What the exercise asks — In the listing below, find the line with "ss_ev[j] = a", then repeat exactly every line from the top through that one.

Working data —

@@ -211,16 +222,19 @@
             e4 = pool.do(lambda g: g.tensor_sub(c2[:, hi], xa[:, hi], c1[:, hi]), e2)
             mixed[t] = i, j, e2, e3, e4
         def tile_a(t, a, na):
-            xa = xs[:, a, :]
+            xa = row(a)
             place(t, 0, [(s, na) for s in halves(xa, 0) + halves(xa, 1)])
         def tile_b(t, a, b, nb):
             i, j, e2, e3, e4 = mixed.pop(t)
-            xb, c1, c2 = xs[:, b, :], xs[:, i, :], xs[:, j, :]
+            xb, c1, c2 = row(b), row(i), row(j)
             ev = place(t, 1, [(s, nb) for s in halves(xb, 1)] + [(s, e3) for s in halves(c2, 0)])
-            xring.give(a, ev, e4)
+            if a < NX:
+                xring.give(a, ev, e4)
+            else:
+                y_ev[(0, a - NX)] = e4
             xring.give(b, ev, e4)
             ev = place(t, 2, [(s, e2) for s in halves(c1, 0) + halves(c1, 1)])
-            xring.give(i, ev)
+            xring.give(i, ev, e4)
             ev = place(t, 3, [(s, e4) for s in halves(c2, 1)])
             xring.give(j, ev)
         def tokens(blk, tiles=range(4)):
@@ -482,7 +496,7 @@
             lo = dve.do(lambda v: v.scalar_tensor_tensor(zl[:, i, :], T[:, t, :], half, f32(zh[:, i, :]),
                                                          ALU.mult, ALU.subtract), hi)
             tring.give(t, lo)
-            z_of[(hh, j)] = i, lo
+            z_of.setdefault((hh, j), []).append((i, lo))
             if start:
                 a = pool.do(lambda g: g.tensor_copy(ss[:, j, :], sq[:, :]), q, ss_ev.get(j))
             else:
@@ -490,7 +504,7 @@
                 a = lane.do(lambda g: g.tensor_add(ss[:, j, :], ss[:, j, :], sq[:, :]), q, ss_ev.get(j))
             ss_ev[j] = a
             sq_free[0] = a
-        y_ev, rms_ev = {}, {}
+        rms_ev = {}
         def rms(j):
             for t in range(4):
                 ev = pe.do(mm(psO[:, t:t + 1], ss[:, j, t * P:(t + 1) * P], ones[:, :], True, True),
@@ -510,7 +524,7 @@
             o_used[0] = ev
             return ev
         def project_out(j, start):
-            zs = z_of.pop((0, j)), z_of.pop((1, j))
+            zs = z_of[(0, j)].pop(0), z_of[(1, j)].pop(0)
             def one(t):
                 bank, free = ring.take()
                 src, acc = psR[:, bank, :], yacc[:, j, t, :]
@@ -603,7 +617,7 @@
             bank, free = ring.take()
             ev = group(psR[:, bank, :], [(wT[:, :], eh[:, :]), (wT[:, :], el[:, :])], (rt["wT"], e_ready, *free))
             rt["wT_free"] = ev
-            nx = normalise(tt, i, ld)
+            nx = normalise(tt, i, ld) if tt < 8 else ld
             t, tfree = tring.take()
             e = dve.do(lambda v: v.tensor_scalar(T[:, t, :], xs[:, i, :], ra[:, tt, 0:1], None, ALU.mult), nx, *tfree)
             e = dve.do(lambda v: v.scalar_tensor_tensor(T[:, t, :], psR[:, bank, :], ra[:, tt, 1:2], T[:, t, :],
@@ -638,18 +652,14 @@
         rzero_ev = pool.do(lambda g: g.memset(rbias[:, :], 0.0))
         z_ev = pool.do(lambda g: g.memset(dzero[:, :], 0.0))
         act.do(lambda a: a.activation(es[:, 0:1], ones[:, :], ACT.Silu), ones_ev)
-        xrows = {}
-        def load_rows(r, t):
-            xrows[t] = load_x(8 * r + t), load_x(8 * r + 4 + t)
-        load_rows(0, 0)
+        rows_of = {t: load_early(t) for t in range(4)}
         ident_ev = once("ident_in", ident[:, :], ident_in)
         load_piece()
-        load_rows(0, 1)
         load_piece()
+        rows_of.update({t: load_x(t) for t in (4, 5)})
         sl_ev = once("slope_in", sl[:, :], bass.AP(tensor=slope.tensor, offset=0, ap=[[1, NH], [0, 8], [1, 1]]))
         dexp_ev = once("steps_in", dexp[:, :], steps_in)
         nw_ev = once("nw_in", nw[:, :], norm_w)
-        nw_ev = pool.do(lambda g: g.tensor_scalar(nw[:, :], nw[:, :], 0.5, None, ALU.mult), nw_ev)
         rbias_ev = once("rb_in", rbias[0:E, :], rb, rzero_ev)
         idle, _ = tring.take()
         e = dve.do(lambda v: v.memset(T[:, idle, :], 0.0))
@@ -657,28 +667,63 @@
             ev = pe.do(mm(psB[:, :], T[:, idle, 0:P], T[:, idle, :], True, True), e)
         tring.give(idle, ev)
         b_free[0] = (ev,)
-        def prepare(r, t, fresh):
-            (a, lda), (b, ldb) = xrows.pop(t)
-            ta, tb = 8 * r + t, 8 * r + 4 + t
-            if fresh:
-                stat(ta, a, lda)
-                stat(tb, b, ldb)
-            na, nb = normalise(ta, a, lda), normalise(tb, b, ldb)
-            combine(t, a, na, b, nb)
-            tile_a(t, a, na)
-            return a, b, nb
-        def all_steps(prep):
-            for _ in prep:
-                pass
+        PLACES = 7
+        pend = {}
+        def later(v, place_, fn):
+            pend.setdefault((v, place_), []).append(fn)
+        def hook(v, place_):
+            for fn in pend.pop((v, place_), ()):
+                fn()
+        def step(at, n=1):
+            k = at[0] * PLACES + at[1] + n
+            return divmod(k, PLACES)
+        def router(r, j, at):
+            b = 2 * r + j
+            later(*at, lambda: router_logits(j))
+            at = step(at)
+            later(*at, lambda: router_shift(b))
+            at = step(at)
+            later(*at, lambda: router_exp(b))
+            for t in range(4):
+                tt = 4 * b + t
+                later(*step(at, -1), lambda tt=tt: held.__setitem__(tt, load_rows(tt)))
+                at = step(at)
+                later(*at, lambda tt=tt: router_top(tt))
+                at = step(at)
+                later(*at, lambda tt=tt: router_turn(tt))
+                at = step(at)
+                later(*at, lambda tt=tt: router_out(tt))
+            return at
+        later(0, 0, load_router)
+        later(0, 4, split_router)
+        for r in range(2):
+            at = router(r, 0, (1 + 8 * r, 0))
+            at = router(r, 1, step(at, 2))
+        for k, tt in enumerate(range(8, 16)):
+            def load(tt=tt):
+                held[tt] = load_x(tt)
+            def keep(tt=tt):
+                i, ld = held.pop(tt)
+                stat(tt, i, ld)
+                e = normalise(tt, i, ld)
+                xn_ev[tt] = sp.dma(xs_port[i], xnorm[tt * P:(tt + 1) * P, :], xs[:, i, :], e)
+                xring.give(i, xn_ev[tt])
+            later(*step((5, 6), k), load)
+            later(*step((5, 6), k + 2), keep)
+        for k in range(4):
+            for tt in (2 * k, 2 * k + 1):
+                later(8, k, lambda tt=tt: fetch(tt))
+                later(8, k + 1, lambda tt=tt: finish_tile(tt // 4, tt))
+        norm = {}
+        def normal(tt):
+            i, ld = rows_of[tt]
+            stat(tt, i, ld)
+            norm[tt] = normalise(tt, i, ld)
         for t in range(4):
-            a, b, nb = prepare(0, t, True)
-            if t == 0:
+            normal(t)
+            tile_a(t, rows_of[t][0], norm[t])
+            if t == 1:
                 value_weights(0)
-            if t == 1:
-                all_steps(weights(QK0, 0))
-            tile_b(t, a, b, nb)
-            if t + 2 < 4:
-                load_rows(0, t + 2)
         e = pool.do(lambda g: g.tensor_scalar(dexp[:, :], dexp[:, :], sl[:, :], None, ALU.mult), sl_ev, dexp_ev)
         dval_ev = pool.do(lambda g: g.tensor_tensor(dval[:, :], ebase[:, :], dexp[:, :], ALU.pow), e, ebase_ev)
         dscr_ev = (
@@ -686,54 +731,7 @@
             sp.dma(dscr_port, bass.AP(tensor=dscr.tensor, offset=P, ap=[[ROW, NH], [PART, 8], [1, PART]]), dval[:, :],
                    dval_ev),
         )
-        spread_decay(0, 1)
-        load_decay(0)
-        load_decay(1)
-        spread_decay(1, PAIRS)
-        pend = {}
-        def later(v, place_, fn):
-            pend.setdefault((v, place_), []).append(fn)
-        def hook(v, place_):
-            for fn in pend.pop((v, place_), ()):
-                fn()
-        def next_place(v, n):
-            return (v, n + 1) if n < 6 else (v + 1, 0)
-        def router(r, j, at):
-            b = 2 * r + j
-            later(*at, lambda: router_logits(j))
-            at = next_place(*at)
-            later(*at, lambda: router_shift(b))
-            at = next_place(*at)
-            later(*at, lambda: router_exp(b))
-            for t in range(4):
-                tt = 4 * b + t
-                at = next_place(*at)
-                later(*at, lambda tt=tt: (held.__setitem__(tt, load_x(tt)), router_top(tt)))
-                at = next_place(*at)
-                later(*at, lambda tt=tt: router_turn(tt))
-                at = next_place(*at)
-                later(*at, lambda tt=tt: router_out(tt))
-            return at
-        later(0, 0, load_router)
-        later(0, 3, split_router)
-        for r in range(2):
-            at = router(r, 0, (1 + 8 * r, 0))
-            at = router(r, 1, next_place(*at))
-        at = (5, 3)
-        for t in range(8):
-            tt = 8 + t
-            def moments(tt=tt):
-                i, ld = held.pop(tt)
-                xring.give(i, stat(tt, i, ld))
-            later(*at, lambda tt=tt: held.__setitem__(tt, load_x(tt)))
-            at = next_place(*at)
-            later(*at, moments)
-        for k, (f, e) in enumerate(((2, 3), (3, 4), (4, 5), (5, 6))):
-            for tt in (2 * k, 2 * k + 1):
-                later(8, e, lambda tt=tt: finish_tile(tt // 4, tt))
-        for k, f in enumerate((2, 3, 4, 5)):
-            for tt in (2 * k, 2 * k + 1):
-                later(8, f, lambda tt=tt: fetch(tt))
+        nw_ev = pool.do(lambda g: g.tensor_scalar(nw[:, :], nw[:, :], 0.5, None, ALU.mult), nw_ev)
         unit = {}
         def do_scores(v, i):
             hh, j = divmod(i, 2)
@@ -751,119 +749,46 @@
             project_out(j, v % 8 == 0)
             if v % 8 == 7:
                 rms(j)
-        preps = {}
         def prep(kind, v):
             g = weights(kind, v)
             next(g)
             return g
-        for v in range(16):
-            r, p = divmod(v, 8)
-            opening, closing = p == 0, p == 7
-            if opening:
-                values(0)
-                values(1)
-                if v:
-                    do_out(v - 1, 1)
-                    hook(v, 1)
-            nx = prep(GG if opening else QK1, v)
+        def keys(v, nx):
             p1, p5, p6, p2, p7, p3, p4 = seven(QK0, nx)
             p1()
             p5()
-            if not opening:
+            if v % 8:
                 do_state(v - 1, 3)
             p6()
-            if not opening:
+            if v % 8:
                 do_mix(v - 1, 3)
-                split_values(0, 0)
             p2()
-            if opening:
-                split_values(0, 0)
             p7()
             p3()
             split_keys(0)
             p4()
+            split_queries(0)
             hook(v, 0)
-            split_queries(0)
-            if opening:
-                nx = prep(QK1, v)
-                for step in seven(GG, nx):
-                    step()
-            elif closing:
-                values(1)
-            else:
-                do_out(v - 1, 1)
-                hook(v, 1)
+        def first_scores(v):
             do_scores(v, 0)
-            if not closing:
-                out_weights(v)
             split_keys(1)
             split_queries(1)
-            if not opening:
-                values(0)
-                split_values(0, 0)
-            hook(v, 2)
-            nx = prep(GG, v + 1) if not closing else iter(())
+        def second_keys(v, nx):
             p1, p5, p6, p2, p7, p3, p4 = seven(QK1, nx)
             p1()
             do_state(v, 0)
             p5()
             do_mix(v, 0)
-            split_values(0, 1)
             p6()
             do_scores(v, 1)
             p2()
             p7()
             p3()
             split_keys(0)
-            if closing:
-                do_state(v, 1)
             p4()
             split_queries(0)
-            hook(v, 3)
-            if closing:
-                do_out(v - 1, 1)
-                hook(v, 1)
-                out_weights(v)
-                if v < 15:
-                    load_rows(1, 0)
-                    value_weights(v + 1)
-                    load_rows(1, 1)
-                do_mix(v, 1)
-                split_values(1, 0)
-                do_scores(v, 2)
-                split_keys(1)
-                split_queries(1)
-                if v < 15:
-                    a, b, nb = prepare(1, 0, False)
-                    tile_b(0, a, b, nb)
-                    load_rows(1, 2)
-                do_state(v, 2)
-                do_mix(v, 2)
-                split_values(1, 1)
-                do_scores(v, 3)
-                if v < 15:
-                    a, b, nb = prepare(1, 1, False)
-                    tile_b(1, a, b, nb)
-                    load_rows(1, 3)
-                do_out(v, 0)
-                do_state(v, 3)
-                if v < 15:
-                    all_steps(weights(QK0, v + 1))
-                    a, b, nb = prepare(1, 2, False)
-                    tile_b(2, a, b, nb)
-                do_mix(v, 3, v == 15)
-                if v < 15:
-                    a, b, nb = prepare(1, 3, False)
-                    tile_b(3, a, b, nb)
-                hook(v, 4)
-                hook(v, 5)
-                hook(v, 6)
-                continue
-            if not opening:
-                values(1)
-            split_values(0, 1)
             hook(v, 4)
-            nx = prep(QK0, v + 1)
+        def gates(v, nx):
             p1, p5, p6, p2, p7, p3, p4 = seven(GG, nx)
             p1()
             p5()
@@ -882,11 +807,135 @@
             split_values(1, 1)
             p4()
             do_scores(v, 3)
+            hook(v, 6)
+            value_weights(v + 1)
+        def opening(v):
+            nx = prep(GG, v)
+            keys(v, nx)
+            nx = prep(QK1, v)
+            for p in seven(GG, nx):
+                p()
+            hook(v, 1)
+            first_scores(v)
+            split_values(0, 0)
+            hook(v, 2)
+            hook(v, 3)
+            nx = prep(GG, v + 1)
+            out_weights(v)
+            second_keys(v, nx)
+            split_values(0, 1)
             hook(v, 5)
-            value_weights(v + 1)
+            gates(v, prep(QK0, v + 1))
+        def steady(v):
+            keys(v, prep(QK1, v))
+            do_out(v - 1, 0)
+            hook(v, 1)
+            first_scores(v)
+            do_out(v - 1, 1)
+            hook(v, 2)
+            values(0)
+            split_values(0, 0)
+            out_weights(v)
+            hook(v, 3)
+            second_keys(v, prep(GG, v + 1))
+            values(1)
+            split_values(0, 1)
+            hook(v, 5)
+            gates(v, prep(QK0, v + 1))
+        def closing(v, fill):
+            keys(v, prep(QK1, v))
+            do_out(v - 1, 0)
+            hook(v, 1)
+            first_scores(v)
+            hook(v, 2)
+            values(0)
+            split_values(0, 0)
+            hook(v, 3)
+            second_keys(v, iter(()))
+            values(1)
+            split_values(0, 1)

Output —
@@ -211,16 +222,19 @@
             e4 = pool.do(lambda g: g.tensor_sub(c2[:, hi], xa[:, hi], c1[:, hi]), e2)
             mixed[t] = i, j, e2, e3, e4
         def tile_a(t, a, na):
-            xa = xs[:, a, :]
+            xa = row(a)
             place(t, 0, [(s, na) for s in halves(xa, 0) + halves(xa, 1)])
         def tile_b(t, a, b, nb):
             i, j, e2, e3, e4 = mixed.pop(t)
-            xb, c1, c2 = xs[:, b, :], xs[:, i, :], xs[:, j, :]
+            xb, c1, c2 = row(b), row(i), row(j)
             ev = place(t, 1, [(s, nb) for s in halves(xb, 1)] + [(s, e3) for s in halves(c2, 0)])
-            xring.give(a, ev, e4)
+            if a < NX:
+                xring.give(a, ev, e4)
+            else:
+                y_ev[(0, a - NX)] = e4
             xring.give(b, ev, e4)
             ev = place(t, 2, [(s, e2) for s in halves(c1, 0) + halves(c1, 1)])
-            xring.give(i, ev)
+            xring.give(i, ev, e4)
             ev = place(t, 3, [(s, e4) for s in halves(c2, 1)])
             xring.give(j, ev)
         def tokens(blk, tiles=range(4)):
@@ -482,7 +496,7 @@
             lo = dve.do(lambda v: v.scalar_tensor_tensor(zl[:, i, :], T[:, t, :], half, f32(zh[:, i, :]),
                                                          ALU.mult, ALU.subtract), hi)
             tring.give(t, lo)
-            z_of[(hh, j)] = i, lo
+            z_of.setdefault((hh, j), []).append((i, lo))
             if start:
                 a = pool.do(lambda g: g.tensor_copy(ss[:, j, :], sq[:, :]), q, ss_ev.get(j))
             else:
@@ -490,7 +504,7 @@
                 a = lane.do(lambda g: g.tensor_add(ss[:, j, :], ss[:, j, :], sq[:, :]), q, ss_ev.get(j))
             ss_ev[j] = a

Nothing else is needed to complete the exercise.